自殺を思うときの心理

「木を見て森を見ず」という言葉がある。些事にとらわれて全体が見えなくなるということはよくあることだ。そして人生における大抵の過ちはそういうときに起きる。私たちは何かに関わるときにまずはそのことにとらわれている。そのことをやり始めた時からそのことにはまってしまうのだ。これはプライベート、仕事に関係なくあらゆる場面でそういうことが起きる。なぜかというと、私たちは環境に流される傾向があるからなのだ。自分と環境は別であると常に考えることができれば自分との関連事項とよい距離間を保つことができるだろう。しかし、よい距離間が保てずに、たいていは環境の中に、または環境の一部として自分を見ることになる。そうなったら近くの木しかみえなくなるのだ。例として自殺する子供たちの心理があげられる。学校の中でいじめによる自殺が後を絶たない。自殺をする子供たちの心理を見ると、学校の環境の中でその世界に生きる自分しか見ることができずに、学校の生活の自分が全てであると見てしまう。まさに環境と自分をいっしょくたにして見ている。

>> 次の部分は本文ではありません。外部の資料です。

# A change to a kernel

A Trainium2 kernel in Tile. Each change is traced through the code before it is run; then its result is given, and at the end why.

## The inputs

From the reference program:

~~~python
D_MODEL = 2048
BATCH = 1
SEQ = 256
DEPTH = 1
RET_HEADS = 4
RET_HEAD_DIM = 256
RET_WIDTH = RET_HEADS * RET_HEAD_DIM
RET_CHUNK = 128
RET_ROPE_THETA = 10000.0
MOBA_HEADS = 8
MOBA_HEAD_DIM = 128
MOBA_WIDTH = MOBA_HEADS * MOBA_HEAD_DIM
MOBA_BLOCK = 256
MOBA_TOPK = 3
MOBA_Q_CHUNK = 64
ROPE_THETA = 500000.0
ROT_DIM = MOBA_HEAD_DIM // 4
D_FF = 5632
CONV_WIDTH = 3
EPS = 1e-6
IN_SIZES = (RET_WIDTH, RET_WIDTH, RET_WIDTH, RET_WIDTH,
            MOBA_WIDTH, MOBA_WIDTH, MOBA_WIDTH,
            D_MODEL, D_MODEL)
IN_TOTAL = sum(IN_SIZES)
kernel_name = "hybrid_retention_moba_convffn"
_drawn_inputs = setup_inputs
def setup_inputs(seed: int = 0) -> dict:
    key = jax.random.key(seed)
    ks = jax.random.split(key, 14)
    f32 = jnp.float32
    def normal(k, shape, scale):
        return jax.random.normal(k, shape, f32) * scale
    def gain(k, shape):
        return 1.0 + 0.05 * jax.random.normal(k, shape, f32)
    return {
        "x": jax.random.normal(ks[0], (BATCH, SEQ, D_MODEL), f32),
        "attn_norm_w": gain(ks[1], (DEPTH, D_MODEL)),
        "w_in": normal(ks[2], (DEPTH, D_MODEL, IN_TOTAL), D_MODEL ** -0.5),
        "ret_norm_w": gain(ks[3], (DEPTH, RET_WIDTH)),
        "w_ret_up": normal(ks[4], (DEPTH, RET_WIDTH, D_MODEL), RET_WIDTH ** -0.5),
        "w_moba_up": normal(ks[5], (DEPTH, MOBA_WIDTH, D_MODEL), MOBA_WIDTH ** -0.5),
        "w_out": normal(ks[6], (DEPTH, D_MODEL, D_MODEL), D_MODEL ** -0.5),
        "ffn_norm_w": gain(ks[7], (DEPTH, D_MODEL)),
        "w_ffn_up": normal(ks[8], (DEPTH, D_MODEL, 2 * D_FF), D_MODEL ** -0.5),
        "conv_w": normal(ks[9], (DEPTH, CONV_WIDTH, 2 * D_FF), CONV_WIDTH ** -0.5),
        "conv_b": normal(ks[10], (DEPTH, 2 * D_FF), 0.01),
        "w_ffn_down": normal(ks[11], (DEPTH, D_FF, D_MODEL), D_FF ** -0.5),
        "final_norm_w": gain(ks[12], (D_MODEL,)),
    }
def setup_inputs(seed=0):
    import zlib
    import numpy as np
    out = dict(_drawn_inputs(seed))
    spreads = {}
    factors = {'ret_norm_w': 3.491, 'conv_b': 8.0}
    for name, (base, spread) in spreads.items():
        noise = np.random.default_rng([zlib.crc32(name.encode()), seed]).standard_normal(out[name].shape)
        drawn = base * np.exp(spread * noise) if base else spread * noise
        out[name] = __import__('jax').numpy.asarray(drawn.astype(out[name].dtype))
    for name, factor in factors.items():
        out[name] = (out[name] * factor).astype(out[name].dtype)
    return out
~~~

いじめを受ける環境が特別なのであって、自分はまともなのだ、と自分で自分を認めることができれば絶望感からは開放されるのである。自分と環境は別である。環境の方が悪いことが多い、と思うことができるかどうかが鍵だろう。いじめられている自分はダメなのだと思い、それにとらわれる、そして自殺を思いいたる。自分がダメである、そんなことは絶対にない。全ての人の存在は尊いのだ。なぜなら、全ての存在は必要だからそこにあるのである。